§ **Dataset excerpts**
________________________________________

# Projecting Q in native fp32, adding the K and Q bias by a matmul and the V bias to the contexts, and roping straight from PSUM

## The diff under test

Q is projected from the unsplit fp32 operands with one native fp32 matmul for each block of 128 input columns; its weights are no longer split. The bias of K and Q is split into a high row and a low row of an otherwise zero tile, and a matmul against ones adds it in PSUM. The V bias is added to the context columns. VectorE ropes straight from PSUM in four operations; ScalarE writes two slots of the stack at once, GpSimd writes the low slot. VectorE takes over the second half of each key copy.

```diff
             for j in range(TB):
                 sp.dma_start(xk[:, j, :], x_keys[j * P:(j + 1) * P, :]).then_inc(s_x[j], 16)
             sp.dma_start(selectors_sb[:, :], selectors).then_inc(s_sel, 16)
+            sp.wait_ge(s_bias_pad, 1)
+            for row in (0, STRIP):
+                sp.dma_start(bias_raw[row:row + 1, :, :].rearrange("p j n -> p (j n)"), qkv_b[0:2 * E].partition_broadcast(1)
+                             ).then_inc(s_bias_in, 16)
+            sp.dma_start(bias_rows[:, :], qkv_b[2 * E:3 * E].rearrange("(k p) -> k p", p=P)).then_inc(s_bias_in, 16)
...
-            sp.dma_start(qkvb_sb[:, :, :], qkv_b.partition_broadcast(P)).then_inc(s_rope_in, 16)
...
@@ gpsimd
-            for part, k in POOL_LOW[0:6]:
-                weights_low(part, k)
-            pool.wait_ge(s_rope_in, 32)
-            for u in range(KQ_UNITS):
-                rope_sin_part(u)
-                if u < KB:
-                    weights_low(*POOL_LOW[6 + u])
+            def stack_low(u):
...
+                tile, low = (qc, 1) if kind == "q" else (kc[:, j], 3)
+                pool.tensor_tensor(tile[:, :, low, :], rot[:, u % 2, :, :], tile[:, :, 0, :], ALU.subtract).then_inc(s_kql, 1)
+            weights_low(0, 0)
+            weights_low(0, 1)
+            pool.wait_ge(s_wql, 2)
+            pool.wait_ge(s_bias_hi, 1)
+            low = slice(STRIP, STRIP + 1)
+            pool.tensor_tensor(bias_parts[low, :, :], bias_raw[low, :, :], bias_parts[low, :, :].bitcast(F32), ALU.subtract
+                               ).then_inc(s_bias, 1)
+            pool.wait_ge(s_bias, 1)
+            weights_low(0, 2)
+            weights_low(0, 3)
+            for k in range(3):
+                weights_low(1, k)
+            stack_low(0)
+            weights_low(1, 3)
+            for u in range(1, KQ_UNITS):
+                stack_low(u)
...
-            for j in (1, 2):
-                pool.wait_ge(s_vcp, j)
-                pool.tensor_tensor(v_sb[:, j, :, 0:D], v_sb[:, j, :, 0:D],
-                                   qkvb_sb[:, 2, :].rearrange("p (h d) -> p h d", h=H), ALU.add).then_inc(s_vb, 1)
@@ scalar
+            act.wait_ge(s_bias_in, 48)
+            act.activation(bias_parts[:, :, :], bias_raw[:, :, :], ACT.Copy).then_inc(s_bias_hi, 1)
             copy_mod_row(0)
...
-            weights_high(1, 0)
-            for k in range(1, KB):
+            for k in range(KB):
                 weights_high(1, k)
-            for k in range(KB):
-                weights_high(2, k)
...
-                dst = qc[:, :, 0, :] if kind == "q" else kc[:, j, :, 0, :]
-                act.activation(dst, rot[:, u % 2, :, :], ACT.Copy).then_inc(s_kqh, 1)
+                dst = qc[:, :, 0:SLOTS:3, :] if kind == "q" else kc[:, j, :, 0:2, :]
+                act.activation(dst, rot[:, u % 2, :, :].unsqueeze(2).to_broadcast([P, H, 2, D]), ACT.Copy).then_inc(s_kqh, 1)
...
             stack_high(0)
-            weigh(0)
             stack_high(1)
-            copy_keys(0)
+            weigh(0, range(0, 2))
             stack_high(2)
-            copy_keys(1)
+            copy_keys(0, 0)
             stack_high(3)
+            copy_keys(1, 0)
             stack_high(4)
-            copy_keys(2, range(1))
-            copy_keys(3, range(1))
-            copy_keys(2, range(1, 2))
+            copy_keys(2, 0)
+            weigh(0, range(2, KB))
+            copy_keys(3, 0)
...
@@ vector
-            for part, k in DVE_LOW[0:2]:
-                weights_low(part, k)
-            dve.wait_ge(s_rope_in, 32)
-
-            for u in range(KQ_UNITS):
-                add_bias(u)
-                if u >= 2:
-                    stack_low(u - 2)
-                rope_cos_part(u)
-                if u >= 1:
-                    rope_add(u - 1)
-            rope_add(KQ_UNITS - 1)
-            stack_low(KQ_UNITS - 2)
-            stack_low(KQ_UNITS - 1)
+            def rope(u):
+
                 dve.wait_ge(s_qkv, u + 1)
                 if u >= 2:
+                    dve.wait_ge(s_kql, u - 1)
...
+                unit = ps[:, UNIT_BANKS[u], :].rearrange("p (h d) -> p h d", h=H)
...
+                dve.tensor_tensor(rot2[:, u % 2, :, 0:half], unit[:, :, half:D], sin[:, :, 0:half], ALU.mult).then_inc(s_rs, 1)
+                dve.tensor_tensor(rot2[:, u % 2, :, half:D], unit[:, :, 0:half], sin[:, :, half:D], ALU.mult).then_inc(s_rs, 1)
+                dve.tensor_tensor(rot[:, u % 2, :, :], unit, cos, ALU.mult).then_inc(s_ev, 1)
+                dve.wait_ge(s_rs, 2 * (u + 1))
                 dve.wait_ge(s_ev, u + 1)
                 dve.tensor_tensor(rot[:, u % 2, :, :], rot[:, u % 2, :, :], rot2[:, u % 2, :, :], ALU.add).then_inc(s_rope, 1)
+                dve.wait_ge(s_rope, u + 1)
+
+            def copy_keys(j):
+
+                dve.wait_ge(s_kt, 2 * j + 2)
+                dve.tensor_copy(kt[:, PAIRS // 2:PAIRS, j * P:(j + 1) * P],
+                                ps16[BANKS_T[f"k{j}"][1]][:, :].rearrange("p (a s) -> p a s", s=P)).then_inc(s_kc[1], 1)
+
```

________________________________________

§ **Exercise details**
Every record above must be repeated word for word.

§ **Output for this task**
# Projecting Q in native fp32, adding the K and Q bias by a matmul and the V bias to the contexts, and roping straight from PSUM

## The diff under test

Q is projected from the unsplit fp32 operands with one native fp32 matmul for each block of 128 input columns; its weights are no longer split. The bias of K and Q is split into a high row and a low row of an otherwise zero tile, and a matmul against ones adds it in PSUM. The V bias is added to the context columns. VectorE ropes straight from PSUM in four operations; ScalarE writes two slots of the stack at once, GpSimd writes the low slot. VectorE takes over the second half of each key copy.

```diff
             for j in range(TB):
                 sp.dma_start(xk[:, j, :], x_keys[j * P:(j + 1) * P, :]).then_inc(s_x[j], 16)
             sp.dma_start(selectors_sb[:, :], selectors).then_inc(s_sel, 16)
+            sp.wait_ge(s_bias_pad, 1)
+            for row in (0, STRIP):
+                sp.dma_start(bias_raw[row:row + 1, :, :].rearrange("p j n -> p (j n)"), qkv_b[0:2 * E].partition_broadcast(1)
+                             ).then_inc(s_bias_in, 16)
+            sp.dma_start(bias_rows[:, :], qkv_b[2 * E:3 * E].rearrange("(k p) -> k p", p=P)).then_inc(s_bias_in, 16)
...
-            sp.dma_start(qkvb_sb[:, :, :], qkv_b.partition_broadcast(P)).then_inc(s_rope_in, 16)
...
@@ gpsimd
-            for part, k in POOL_LOW[0:6]:
-                weights_low(part, k)
-            pool.wait_ge(s_rope_in, 32)
-            for u in range(KQ_UNITS):
-                rope_sin_part(u)
-                if u < KB:
-                    weights_low(*POOL_LOW[6 + u])
+            def stack_low(u):
...
+                tile, low = (qc, 1) if kind == "q" else (kc[:, j], 3)
+                pool.tensor_tensor(tile[:, :, low, :], rot[:, u % 2, :, :], tile[:, :, 0, :], ALU.subtract).then_inc(s_kql, 1)
+            weights_low(0, 0)
+            weights_low(0, 1)
+            pool.wait_ge(s_wql, 2)
+            pool.wait_ge(s_bias_hi, 1)
+            low = slice(STRIP, STRIP + 1)
+            pool.tensor_tensor(bias_parts[low, :, :], bias_raw[low, :, :], bias_parts[low, :, :].bitcast(F32), ALU.subtract
+                               ).then_inc(s_bias, 1)
+            pool.wait_ge(s_bias, 1)
+            weights_low(0, 2)
+            weights_low(0, 3)
+            for k in range(3):
+                weights_low(1, k)
+            stack_low(0)
+            weights_low(1, 3)
+            for u in range(1, KQ_UNITS):
+                stack_low(u)
...
-            for j in (1, 2):
-                pool.wait_ge(s_vcp, j)
-                pool.tensor_tensor(v_sb[:, j, :, 0:D], v_sb[:, j, :, 0:D],
-                                   qkvb_sb[:, 2, :].rearrange("p (h d) -> p h d", h=H), ALU.add).then_inc(s_vb, 1)
@@ scalar
+            act.wait_ge(s_bias_in, 48)
+            act.activation(bias_parts[:, :, :], bias_raw[:, :, :], ACT.Copy).then_inc(s_bias_hi, 1)
             copy_mod_row(0)
...
-            weights_high(1, 0)
-            for k in range(1, KB):
+            for k in range(KB):
                 weights_high(1, k)
-            for k in range(KB):
-                weights_high(2, k)
...
-                dst = qc[:, :, 0, :] if kind == "q" else kc[:, j, :, 0, :]
-                act.activation(dst, rot[:, u % 2, :, :], ACT.Copy).then_inc(s_kqh, 1)
+                dst = qc[:, :, 0:SLOTS:3, :] if kind == "q" else kc[:, j, :, 0:2, :]
+                act.activation(dst, rot[:, u % 2, :, :].unsqueeze(2).to_broadcast([P, H, 2, D]), ACT.Copy).then_inc(s_kqh, 1)
...
             stack_high(0)
-            weigh(0)
             stack_high(1)
-            copy_keys(0)
+            weigh(0, range(0, 2))
             stack_high(2)
-            copy_keys(1)
+            copy_keys(0, 0)
             stack_high(3)
+            copy_keys(1, 0)
             stack_high(4)
-            copy_keys(2, range(1))
-            copy_keys(3, range(1))
-            copy_keys(2, range(1, 2))
+            copy_keys(2, 0)
+            weigh(0, range(2, KB))
+            copy_keys(3, 0)
...
@@ vector
-            for part, k in DVE_LOW[0:2]:
-                weights_low(part, k)
-            dve.wait_ge(s_rope_in, 32)
-
-            for u in range(KQ_UNITS):
-                add_bias(u)
-                if u >= 2:
-                    stack_low(u - 2)
-                rope_cos_part(u)
-                if u >= 1:
-                    rope_add(u - 1)
-            rope_add(KQ_UNITS - 1)
-            stack_low(KQ_UNITS - 2)
-            stack_low(KQ_UNITS - 1)
+            def rope(u):
+
                 dve.wait_ge(s_qkv, u + 1)
                 if u >= 2:
+                    dve.wait_ge(s_kql, u - 1)
...
+                unit = ps[:, UNIT_BANKS[u], :].rearrange("p (h d) -> p h d", h=H)
...
+                dve.tensor_tensor(rot2[:, u % 2, :, 0:half], unit[:, :, half:D], sin[:, :, 0:half], ALU.mult).then_inc(s_rs, 1)
+                dve.tensor_tensor(rot2[:, u % 2, :, half:D], unit[:, :, 0:half], sin[:, :, half:D], ALU.mult).then_inc(s_rs, 1)
+                dve.tensor_tensor(rot[:, u % 2, :, :], unit, cos, ALU.mult).then_inc(s_ev, 1)
+                dve.wait_ge(s_rs, 2 * (u + 1))
                 dve.wait_ge(s_ev, u + 1)
                 dve.tensor_tensor(rot[:, u % 2, :, :], rot[:, u % 2, :, :], rot2[:, u % 2, :, :], ALU.add).then_inc(s_rope, 1)
+                dve.wait_ge(s_rope, u + 1)
+
+            def copy_keys(j):
+
+                dve.wait_ge(s_kt, 2 * j + 2)
+                dve.tensor_copy(kt[:, PAIRS // 2:PAIRS, j * P:(j + 1) * P],
+                                ps16[BANKS_T[f"k{j}"][1]][:, :].rearrange("p (a s) -> p a s", s=P)).then_inc(s_kc[1], 1)
+
```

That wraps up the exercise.